Cruise even managed to alienate San Francisco residents, among the most tech-savvy in the nation. There were repeated instances of residents disabling Cruise vehicles by placing traffic cones on them. Management was under enormous pressure to move fast and cut corners, especially as GM CEO Mary Barra, who chaired Cruise’s board, was regaling Wall Street with claims that Cruise would generate $50 billion in annual revenue by 2030.

Despite those lofty promises, Barra abruptly shuttered Cruise in late 2024.

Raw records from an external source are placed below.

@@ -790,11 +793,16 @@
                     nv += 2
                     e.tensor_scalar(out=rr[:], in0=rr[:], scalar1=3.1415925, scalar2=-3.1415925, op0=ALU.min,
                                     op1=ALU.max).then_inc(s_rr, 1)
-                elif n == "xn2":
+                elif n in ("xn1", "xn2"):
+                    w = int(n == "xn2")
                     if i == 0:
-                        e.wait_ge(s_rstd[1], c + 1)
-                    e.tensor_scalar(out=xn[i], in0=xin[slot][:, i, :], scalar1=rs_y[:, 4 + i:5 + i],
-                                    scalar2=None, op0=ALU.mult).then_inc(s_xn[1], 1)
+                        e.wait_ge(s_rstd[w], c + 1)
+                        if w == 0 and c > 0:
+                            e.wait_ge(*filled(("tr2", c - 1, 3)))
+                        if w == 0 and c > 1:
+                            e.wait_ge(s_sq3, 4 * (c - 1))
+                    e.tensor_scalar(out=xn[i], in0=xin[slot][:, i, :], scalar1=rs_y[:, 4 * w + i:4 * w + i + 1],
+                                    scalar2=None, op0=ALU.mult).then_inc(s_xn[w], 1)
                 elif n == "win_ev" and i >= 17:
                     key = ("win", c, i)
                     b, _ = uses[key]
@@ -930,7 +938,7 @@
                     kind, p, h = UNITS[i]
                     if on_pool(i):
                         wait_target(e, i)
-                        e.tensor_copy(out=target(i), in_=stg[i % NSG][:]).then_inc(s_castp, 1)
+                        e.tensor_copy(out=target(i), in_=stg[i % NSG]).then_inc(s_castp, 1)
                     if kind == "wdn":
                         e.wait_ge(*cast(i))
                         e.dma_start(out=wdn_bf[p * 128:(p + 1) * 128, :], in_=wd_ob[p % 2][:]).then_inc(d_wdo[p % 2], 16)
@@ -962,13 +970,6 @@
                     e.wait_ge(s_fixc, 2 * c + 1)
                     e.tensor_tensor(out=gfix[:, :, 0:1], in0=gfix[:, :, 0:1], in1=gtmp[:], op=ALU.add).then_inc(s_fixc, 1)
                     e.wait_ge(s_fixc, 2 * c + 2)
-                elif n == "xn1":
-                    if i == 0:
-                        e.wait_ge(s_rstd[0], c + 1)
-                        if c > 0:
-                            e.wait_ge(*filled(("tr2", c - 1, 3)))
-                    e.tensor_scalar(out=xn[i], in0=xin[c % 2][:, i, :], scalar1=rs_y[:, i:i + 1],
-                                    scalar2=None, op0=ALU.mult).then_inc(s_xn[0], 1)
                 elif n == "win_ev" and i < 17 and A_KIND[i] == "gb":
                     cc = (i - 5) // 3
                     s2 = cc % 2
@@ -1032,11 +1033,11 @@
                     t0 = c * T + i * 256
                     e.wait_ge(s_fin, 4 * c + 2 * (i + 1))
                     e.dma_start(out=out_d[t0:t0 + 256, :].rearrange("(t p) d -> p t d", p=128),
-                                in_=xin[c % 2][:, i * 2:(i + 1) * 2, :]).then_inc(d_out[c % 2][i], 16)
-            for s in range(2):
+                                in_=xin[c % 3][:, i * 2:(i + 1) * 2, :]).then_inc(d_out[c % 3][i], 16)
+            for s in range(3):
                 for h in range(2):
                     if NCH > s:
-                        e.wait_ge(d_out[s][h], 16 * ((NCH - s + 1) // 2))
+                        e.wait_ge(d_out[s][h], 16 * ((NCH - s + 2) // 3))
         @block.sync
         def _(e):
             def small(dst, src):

By contrast, Google still treats Waymo as one of its so-called “moonshot” projects, and CEO Sundar Pichai has wisely avoided making grandiose predictions about its revenue potential. He does not need to.

Forbes, September 4, 2025

Waymo was recently seeking a valuation north of $100 billion, impressive for a company operating in only a handful of cities. It is now testing service in Detroit to master winter driving conditions before expanding further. When it does, Waymo will be seen as something far more consequential than Mary Barra’s much-hyped EV “North Star.”

“Waymo’s in a multitrillion-dollar global market and as far as I can tell, there are no competitors that are close,” Vinod Khosla, a billionaire Silicon Valley investor, told Forbes. He said it could be “bigger than Google’s ad business,” and argued Alphabet should spend “tens of billions of dollars a year” to expand coverage and lock in market share.

It is precisely because of Waymo’s demonstrated caution that I trust the company and its vehicles. Elon Musk hopes to make Tesla a formidable competitor, but he has not demonstrated the slow, disciplined maturity of Waymo’s management. I am far from ready to experience Tesla’s driverless service. Admittedly, I would not support any business owned or controlled by Musk.

Rest assured, I am not naïve. I fully expect Waymo, and perhaps a small number of other companies, to eventually blow Uber and Lyft out of the water, only to jack up prices once competition disappears. That is how these tech disruption stories typically play out.

Unless Uber can offer reliable driverless rides within a few years, I would be surprised if the company survives having its own business disrupted by another tech disrupter.

That outcome would, of course, derail Dara Khosrowshahi’s nine-figure meal ticket.

It could not happen to a more deserving empty suit.